* **Exercise input**:
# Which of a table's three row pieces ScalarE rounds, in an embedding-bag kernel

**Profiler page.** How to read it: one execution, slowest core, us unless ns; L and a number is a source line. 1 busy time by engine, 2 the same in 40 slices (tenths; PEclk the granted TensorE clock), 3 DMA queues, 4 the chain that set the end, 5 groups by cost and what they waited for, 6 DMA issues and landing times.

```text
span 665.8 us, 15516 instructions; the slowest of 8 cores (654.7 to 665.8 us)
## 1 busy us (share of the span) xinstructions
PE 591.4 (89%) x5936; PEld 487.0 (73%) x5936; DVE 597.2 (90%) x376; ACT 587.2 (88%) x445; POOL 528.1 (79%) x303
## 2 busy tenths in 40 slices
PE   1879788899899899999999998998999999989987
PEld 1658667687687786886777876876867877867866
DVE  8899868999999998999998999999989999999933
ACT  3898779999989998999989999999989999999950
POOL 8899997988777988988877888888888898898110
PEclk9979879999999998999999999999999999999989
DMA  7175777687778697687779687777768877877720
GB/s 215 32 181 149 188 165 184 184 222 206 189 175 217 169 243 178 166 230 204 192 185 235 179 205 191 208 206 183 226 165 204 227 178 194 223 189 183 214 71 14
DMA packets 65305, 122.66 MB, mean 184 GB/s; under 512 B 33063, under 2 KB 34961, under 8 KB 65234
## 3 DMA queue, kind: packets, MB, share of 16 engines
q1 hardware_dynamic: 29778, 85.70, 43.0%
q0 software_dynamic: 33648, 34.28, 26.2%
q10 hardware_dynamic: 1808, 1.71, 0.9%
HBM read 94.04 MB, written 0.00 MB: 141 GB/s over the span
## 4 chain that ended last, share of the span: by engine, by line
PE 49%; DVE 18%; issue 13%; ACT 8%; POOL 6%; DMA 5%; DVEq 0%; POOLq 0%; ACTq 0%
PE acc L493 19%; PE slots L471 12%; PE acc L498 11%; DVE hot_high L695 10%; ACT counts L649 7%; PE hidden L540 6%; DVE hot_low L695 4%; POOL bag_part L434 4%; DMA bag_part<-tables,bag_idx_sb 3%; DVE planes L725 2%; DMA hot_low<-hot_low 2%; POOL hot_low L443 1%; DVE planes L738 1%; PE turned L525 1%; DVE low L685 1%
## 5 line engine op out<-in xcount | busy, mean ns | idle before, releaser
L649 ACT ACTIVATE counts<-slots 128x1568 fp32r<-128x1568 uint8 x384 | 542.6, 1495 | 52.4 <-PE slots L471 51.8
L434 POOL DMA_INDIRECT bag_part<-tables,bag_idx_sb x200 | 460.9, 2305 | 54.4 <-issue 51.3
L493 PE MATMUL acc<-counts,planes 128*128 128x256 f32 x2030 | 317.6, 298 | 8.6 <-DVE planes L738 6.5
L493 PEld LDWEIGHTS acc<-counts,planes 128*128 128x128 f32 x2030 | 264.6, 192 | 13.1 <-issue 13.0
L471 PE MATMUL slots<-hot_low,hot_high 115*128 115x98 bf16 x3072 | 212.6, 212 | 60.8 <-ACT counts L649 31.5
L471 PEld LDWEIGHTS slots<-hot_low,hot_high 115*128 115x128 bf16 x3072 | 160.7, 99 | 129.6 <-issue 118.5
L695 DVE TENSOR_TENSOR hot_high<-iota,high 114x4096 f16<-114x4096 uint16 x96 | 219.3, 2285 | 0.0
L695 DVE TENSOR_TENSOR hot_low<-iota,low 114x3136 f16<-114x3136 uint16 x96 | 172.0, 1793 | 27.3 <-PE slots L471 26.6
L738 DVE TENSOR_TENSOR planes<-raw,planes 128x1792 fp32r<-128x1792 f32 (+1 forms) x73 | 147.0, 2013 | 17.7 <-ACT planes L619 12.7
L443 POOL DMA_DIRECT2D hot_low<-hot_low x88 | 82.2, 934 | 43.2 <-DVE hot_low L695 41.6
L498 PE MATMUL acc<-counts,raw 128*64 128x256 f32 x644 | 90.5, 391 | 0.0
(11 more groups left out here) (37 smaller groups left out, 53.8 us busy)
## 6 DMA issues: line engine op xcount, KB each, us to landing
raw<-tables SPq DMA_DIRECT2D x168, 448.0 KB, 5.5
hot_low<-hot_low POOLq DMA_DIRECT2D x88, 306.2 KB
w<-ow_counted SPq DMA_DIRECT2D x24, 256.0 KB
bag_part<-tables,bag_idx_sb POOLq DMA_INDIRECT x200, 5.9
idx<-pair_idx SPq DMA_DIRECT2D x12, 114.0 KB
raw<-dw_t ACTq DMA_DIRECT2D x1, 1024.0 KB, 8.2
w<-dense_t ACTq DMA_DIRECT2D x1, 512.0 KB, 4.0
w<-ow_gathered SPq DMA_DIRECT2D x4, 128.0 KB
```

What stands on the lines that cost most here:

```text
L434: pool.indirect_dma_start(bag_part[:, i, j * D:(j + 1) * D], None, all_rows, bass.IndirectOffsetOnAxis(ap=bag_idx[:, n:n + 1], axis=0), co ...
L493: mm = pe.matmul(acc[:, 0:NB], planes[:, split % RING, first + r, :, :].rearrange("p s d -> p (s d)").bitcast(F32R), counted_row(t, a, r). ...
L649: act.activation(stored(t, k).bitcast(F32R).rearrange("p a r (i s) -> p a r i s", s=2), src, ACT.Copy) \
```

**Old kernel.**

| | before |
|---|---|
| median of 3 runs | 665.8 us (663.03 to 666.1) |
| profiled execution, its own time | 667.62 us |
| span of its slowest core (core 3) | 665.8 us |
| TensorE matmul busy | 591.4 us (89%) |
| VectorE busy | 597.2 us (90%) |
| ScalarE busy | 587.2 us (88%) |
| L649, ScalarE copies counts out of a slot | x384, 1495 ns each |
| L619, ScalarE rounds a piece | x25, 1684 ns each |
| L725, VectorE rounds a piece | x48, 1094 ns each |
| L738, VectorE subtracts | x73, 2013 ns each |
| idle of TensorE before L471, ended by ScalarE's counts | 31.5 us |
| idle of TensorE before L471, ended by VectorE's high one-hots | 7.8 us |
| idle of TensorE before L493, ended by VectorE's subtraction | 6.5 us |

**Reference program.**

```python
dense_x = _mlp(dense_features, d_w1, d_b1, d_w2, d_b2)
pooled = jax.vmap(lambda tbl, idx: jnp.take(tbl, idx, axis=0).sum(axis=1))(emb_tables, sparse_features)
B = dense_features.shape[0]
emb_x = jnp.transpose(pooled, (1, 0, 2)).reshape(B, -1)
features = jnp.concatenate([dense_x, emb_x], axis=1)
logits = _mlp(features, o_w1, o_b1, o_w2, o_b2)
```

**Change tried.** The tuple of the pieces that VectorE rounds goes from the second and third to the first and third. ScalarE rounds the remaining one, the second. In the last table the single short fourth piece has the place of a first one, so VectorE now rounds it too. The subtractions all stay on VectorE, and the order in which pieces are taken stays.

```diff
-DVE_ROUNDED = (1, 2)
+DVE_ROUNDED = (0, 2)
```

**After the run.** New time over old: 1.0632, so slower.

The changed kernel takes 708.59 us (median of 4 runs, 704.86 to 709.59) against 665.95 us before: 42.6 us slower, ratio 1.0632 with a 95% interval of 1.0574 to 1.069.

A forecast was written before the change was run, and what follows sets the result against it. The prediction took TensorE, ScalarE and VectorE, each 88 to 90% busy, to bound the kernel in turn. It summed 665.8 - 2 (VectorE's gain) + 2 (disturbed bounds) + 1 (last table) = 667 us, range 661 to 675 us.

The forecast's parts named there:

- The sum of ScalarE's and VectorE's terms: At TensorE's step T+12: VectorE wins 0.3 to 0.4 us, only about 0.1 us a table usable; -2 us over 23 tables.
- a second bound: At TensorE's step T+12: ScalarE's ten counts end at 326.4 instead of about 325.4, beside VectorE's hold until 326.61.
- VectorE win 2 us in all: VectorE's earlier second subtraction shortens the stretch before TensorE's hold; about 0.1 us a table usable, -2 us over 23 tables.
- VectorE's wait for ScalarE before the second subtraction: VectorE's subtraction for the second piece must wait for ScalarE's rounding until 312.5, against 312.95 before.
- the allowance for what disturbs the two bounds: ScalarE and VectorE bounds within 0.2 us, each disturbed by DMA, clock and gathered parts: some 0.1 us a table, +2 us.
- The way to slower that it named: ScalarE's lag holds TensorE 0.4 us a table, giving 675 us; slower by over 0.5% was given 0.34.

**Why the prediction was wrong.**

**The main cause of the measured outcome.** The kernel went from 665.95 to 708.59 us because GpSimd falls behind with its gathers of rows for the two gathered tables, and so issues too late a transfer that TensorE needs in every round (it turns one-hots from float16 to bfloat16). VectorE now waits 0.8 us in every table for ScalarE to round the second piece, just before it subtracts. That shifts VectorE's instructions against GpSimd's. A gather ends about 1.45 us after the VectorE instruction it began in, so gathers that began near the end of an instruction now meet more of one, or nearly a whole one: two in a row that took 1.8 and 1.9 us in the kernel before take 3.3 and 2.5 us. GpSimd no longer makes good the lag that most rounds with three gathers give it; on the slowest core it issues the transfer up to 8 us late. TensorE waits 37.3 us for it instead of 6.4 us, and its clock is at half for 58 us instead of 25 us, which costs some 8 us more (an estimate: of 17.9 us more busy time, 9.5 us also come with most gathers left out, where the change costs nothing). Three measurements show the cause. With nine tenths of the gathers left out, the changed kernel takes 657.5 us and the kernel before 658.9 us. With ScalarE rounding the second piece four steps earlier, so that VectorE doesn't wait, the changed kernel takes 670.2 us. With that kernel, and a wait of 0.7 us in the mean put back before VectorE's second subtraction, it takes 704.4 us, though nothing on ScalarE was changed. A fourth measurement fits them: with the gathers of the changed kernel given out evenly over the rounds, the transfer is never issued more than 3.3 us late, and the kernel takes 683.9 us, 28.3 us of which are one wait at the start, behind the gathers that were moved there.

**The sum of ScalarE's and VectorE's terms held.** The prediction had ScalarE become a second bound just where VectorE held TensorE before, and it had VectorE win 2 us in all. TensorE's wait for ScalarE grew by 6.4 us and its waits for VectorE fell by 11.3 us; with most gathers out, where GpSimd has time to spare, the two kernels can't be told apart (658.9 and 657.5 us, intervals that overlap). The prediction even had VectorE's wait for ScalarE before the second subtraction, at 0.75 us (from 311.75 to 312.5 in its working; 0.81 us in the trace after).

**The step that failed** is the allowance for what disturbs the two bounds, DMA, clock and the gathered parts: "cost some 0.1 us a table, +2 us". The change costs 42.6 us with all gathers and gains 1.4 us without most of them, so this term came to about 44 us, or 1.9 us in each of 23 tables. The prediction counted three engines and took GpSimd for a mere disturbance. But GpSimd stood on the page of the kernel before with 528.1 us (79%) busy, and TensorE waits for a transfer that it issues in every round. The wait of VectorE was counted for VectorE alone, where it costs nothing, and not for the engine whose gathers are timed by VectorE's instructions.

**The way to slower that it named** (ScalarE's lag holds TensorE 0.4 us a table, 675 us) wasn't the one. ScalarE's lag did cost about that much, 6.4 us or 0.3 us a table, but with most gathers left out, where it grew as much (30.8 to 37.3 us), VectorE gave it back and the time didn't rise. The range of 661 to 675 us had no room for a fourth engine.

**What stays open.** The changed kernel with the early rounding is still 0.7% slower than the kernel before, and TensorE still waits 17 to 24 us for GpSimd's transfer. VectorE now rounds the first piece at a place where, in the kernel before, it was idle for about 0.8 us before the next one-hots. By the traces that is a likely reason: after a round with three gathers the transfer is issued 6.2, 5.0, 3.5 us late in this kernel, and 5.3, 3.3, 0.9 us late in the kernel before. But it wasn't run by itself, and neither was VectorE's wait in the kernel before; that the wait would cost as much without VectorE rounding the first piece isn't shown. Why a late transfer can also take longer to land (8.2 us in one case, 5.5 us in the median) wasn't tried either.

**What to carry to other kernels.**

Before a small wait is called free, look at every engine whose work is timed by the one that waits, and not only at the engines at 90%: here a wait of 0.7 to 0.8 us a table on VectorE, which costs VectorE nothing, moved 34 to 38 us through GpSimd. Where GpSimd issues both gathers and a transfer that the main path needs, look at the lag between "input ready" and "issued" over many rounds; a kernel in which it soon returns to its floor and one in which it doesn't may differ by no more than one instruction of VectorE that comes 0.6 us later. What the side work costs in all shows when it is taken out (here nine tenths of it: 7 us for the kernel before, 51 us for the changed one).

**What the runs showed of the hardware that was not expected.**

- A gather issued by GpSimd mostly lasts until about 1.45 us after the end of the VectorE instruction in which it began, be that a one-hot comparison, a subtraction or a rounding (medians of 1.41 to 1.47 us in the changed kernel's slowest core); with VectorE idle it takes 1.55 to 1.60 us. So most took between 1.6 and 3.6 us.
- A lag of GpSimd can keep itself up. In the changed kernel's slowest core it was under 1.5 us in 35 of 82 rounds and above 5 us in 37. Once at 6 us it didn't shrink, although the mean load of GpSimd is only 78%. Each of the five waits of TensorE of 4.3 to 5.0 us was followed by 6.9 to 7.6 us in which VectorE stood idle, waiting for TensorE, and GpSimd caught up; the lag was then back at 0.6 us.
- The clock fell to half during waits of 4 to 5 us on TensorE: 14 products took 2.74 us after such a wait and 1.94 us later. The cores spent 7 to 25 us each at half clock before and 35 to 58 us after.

* **Task requirements**: Please report only the number of lines above that include "slower".

* **Problem solution**: 5